Vendor Landscape (May 2026)
The original five have become a broader tier-1:
- LangSmith — LangChain/LangGraph default; per-trace pricing.
- Langfuse — leading open-source / self-host; broadest framework support.
- Arize (AX + Phoenix) — eval-rigor leader, strongest for RAG.
- Maxim AI — end-to-end simulation + eval + observability.
- Braintrust — production-trace-to-eval loop with PR gating.
- Helicone — proxy-based, zero-instrumentation observability.
- Galileo — sub-200ms Luna-2 eval models for online scoring.
- W&B Weave — research/experimentation slant.
- Datadog LLM Observability — APM incumbent, first-class for GenAI.

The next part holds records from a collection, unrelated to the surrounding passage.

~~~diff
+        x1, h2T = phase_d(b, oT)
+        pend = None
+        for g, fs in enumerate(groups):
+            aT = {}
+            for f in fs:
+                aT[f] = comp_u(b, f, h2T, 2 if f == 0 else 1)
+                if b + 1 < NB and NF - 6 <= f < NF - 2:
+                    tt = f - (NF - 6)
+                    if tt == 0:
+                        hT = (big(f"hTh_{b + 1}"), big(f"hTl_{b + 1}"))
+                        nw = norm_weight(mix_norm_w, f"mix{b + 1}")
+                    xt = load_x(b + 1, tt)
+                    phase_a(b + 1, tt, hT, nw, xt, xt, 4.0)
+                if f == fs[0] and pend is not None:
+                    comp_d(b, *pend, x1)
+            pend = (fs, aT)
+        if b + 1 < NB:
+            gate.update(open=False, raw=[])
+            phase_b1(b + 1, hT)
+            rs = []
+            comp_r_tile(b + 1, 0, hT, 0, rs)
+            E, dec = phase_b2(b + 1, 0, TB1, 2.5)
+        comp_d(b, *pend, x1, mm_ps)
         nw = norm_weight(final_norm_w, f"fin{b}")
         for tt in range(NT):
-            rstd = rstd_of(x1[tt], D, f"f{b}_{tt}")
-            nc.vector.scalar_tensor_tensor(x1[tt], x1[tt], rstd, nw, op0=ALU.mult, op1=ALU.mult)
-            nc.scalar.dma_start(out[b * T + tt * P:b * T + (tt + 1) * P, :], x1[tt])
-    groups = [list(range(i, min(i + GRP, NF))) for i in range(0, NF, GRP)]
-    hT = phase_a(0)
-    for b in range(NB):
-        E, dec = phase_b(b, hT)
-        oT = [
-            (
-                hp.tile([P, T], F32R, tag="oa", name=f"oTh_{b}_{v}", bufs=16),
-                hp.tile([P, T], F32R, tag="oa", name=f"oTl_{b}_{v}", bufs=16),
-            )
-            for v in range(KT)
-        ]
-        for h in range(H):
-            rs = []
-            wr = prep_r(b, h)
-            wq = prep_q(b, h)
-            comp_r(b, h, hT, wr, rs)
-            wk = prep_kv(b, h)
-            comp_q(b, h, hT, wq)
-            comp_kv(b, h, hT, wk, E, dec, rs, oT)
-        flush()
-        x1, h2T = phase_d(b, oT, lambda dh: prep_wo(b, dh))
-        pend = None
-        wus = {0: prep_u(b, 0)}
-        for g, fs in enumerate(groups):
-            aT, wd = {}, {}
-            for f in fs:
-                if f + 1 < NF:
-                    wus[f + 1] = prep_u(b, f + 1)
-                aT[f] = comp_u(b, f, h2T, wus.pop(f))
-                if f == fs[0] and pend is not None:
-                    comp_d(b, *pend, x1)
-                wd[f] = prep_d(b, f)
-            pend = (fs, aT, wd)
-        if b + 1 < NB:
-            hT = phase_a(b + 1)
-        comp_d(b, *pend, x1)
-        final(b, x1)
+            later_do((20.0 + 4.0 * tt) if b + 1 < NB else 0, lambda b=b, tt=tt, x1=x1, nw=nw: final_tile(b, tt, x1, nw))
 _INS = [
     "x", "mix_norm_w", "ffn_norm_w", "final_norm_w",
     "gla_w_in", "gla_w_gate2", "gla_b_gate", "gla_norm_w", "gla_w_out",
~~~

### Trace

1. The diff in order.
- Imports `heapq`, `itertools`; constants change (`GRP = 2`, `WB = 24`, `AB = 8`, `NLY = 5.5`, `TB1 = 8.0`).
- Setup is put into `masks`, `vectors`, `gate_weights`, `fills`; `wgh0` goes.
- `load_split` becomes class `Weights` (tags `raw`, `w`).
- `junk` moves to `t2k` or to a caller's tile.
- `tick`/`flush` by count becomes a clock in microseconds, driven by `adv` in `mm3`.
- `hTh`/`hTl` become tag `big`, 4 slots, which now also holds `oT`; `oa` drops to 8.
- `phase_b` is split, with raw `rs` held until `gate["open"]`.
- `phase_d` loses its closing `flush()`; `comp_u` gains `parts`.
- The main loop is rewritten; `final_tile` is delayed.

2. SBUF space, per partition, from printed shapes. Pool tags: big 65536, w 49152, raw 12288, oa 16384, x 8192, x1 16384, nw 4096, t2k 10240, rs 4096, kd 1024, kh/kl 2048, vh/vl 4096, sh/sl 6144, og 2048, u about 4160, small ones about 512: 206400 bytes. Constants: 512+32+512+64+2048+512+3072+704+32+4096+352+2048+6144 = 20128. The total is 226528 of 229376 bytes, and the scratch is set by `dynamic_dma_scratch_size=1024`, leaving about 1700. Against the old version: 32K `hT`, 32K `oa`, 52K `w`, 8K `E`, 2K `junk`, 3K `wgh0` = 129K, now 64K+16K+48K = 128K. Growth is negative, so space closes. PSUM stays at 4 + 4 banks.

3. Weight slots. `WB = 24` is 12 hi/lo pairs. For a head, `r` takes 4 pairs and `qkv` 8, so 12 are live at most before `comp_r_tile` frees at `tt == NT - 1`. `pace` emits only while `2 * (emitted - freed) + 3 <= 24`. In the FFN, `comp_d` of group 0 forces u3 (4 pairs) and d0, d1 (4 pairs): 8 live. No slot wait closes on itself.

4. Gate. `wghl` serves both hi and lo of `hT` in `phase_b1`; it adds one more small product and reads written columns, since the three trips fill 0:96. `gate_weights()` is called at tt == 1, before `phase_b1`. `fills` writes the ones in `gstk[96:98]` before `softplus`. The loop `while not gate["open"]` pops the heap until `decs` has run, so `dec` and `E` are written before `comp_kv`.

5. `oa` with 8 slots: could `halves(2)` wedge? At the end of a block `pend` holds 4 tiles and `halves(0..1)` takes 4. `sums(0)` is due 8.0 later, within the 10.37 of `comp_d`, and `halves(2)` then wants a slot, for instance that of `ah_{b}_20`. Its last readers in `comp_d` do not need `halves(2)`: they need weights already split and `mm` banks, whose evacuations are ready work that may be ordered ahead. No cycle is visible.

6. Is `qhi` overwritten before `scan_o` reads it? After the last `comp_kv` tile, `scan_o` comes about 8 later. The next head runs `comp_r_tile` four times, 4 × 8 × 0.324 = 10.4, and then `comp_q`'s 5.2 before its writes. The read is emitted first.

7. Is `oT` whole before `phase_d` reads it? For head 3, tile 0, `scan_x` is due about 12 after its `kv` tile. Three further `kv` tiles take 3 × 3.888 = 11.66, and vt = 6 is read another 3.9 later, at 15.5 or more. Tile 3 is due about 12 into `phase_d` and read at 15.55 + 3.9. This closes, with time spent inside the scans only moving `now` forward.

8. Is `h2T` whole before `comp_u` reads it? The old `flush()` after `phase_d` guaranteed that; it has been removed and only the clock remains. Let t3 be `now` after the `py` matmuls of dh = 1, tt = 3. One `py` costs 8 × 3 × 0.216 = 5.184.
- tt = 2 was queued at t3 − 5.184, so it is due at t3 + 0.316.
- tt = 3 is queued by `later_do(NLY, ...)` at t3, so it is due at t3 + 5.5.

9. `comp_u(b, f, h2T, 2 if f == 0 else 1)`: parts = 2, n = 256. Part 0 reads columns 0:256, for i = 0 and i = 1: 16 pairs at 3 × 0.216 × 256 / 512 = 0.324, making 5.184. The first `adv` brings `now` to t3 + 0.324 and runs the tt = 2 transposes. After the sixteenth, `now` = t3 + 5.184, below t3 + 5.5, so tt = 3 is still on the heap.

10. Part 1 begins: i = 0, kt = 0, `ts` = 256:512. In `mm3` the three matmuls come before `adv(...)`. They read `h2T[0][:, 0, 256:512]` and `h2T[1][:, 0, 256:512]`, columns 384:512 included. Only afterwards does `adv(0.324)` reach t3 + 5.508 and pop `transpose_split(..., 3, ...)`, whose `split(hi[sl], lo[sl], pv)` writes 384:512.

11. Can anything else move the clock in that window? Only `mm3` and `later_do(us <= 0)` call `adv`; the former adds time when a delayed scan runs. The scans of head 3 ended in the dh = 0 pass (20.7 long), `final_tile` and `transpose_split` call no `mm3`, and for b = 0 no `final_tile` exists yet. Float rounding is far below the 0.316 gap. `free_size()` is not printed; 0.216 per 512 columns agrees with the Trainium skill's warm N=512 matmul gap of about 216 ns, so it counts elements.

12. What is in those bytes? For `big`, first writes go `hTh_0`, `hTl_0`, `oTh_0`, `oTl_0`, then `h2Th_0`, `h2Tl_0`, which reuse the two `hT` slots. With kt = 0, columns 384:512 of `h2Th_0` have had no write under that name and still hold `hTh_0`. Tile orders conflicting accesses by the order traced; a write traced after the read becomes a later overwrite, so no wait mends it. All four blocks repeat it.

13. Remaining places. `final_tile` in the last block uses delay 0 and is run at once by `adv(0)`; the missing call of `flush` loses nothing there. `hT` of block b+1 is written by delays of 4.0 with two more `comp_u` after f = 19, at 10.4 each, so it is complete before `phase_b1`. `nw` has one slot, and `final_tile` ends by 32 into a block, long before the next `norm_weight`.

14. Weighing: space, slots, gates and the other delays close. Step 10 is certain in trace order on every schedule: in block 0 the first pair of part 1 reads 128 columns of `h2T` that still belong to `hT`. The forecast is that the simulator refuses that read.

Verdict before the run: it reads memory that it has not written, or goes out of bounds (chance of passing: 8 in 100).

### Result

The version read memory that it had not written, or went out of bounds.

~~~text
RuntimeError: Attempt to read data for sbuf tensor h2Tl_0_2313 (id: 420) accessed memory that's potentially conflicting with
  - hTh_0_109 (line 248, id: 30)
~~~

Comet Opik still ships but has slipped in mindshare and no longer belongs at the top. Select on: OTel ingestion, replay/diff, evaluation integration, cost tracking, team workflows.
Benchmark SOTA (May 2026)
External reference points, with the current honest numbers:
| Benchmark | SOTA | Notes |
|---|---|---|
| SWE-Bench Verified | Claude Mythos Preview 93.9% / Opus 4.7 87.6% | Opus 4.5’s ~80% is well below current frontier |
| GAIA | OPS-Agentic-Search 92.36% (agent system) / 52.3% (base model) | The “90%” claim only holds for agent-system scoring |
| WebArena | OpAgent 71.6% (single-agent SOTA) / frontier models 65–69% | Human baseline ~78% |
| Tool use | ToolBench still cited; largely displaced by τ2-bench, BFCL v3, MCP-Bench, FinTrace | The standard suite has fractured |
Caveat. A 2026 UC Berkeley RDI study showed eight major agent benchmarks — SWE-Bench Verified, Terminal-Bench, WebArena, OSWorld, GAIA among them — can be gamed to near-perfect scores without solving the underlying tasks. Treat raw SOTA as orientation, not truth.
Evaluation Dimensions
End-to-end. Did the agent reach the goal, stay within boundaries, and do so under budget? Success, safety, and cost together define operational quality.
Tool use. Argument validity, correct tool selection, and recovery from failures. Instrument the execution layer to log every call — including malformed ones rejected before execution.
Efficiency. Two agents that both succeed can differ by an order of magnitude in cost and step count. Track latency, total cost per task (including retries), and step count.
Robustness. Layout changes, tool outages, ambiguous inputs. Requires adversarial evaluation — deliberate perturbations, measured impact on success rate.